** Opening RECORDS FOR THE TASK block **

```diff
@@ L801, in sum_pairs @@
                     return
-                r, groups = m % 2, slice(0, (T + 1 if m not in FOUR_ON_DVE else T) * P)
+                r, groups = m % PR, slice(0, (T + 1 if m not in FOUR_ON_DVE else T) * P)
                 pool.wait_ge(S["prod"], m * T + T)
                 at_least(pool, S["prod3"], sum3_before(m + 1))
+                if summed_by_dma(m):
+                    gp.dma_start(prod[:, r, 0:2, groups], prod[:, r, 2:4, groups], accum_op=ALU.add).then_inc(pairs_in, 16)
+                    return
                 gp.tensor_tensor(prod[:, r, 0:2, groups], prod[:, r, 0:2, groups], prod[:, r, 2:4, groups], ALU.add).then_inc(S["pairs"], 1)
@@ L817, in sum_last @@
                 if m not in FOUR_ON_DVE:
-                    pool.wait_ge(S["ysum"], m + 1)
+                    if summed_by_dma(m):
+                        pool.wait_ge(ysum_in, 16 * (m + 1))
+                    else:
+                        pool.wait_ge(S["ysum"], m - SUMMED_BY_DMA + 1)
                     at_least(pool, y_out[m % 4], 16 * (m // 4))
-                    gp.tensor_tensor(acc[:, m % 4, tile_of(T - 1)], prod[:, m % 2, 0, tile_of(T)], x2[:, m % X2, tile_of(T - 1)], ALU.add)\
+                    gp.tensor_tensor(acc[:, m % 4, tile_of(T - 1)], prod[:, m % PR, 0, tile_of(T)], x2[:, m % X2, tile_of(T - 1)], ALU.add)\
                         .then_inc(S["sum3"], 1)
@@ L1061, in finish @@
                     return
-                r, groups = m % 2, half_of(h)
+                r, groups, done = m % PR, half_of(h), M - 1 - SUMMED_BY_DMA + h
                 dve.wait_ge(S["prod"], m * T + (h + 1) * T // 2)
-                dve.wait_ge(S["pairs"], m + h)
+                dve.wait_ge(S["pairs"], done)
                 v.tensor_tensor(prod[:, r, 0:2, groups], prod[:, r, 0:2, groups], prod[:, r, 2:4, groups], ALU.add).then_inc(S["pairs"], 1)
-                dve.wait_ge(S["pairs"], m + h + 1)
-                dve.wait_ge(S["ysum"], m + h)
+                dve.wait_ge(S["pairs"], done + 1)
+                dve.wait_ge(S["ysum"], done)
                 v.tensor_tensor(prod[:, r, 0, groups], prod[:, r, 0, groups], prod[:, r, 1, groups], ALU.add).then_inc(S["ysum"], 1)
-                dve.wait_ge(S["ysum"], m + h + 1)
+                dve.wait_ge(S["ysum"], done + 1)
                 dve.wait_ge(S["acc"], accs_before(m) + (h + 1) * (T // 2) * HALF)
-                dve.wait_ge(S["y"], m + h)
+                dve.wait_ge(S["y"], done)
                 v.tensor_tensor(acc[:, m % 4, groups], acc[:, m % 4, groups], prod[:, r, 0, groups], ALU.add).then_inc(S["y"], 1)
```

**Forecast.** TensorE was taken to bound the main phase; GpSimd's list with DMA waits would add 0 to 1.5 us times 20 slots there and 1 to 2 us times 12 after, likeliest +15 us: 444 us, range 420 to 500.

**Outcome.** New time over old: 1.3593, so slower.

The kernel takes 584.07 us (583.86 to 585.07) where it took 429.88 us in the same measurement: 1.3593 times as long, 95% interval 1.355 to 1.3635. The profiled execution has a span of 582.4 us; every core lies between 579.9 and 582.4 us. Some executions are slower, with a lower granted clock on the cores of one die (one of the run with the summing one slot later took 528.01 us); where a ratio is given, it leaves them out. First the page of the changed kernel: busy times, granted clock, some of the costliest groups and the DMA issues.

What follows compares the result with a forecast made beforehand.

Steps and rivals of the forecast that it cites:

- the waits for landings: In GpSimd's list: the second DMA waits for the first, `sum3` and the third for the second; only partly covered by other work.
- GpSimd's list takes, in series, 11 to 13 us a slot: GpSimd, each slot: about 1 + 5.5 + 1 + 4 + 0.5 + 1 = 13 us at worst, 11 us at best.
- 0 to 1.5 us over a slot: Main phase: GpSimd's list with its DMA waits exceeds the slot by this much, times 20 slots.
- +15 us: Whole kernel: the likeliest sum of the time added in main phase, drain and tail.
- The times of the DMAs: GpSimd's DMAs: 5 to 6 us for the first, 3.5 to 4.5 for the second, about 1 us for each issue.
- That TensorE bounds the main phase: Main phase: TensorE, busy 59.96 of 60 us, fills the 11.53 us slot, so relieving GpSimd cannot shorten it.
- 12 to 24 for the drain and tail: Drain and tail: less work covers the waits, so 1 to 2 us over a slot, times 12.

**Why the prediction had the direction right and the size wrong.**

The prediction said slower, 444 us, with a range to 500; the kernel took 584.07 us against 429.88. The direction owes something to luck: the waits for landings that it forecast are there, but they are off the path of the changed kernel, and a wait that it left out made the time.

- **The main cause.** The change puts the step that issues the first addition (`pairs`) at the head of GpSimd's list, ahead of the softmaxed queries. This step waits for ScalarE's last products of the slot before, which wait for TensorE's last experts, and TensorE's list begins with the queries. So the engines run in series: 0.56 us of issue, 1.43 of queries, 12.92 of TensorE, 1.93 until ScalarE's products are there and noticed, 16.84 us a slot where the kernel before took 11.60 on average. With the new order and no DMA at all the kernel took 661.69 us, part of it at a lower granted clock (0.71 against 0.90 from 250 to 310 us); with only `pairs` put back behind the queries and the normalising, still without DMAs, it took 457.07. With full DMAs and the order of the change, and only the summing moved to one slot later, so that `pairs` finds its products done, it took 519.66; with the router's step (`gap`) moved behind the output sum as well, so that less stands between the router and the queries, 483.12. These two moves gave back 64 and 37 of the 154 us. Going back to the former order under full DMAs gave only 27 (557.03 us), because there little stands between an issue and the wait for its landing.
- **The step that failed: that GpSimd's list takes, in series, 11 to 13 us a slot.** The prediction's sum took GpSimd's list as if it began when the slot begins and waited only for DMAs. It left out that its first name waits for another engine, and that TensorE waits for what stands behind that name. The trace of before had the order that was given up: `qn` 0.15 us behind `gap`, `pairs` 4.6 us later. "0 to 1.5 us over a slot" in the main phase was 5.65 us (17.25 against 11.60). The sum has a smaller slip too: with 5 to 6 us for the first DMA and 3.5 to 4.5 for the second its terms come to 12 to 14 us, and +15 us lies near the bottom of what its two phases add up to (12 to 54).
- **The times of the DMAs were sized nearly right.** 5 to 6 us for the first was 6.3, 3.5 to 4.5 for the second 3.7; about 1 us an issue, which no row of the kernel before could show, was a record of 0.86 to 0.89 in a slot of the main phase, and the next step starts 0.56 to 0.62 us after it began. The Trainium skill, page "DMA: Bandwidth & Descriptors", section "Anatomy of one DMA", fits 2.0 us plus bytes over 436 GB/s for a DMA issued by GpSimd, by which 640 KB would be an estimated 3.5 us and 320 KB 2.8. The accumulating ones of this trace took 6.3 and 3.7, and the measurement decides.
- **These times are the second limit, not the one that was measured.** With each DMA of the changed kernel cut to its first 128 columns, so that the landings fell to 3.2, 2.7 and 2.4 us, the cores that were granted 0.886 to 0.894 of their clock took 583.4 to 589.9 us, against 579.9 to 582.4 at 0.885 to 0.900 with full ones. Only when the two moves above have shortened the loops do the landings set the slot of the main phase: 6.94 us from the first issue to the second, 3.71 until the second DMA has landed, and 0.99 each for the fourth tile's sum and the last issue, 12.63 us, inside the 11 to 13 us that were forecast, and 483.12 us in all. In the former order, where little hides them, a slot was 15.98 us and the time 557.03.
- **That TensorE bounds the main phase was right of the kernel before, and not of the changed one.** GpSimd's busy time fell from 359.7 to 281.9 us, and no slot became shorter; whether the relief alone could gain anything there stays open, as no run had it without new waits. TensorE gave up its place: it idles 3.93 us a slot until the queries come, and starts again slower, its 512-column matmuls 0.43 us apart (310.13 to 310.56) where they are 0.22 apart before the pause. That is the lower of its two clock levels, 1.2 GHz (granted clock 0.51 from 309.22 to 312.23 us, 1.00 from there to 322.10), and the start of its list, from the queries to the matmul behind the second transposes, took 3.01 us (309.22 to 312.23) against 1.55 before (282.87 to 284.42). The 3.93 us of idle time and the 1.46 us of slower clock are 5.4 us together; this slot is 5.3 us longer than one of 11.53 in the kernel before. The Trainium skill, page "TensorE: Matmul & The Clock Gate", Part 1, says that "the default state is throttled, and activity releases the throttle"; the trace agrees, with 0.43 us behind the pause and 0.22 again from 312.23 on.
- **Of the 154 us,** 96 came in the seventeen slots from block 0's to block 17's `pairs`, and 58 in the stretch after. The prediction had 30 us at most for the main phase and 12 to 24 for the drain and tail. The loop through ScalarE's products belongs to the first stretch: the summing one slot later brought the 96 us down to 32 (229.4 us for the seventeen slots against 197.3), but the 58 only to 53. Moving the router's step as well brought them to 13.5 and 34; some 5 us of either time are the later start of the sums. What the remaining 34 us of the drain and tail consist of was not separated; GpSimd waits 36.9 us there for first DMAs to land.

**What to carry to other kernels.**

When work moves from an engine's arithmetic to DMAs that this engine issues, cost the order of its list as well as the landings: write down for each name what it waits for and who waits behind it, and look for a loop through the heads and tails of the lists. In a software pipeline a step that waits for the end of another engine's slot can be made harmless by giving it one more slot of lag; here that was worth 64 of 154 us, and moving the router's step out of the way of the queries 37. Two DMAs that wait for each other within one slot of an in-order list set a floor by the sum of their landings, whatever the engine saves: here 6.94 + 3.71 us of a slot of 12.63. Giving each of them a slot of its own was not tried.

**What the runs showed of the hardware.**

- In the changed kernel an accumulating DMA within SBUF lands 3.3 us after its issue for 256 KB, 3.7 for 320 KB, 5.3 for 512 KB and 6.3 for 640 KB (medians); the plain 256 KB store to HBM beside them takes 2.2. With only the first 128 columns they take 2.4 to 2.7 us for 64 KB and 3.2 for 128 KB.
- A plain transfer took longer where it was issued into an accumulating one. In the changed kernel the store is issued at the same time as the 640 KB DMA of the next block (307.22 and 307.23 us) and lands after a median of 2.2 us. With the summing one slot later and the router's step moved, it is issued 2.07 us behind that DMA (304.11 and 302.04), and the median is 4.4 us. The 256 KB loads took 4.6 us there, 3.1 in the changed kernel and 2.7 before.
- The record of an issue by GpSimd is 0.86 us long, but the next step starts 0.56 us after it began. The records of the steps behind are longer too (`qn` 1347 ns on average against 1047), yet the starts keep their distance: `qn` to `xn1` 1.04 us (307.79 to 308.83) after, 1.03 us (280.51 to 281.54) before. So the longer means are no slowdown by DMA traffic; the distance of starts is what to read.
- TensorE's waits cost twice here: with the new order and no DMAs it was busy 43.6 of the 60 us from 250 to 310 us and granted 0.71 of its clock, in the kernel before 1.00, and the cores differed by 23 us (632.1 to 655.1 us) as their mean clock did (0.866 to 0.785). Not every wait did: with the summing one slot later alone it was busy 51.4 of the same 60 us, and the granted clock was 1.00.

** Closing RECORDS FOR THE TASK block **

### PROMPT
Out of the data above, give again only the lines starting at the one holding "- **Of the 154" and ending at the one holding "of the hardware.**", unchanged.

### WRITTEN SOLUTION
- **Of the 154 us,** 96 came in the seventeen slots from block 0's to block 17's `pairs`, and 58 in the stretch after. The prediction had 30 us at most for the main phase and 12 to 24 for the drain and tail. The loop through ScalarE's products belongs to the first stretch: the summing one slot later brought the 96 us down to 32 (229.4 us for the seventeen slots against 197.3), but the 58 only to 53. Moving the router's step as well brought them to 13.5 and 34; some 5 us of either time are the later start of the sums. What the remaining 34 us of the drain and tail consist of was not separated; GpSimd waits 36.9 us there for first DMAs to land.

**What to carry to other kernels.**

When work moves from an engine's arithmetic to DMAs that this engine issues, cost the order of its list as well as the landings: write down for each name what it waits for and who waits behind it, and look for a loop through the heads and tails of the lists. In a software pipeline a step that waits for the end of another engine's slot can be made harmless by giving it one more slot of lag; here that was worth 64 of 154 us, and moving the router's step out of the way of the queries 37. Two DMAs that wait for each other within one slot of an in-order list set a floor by the sum of their landings, whatever the engine saves: here 6.94 + 3.71 us of a slot of 12.63. Giving each of them a slot of its own was not tried.

**What the runs showed of the hardware.**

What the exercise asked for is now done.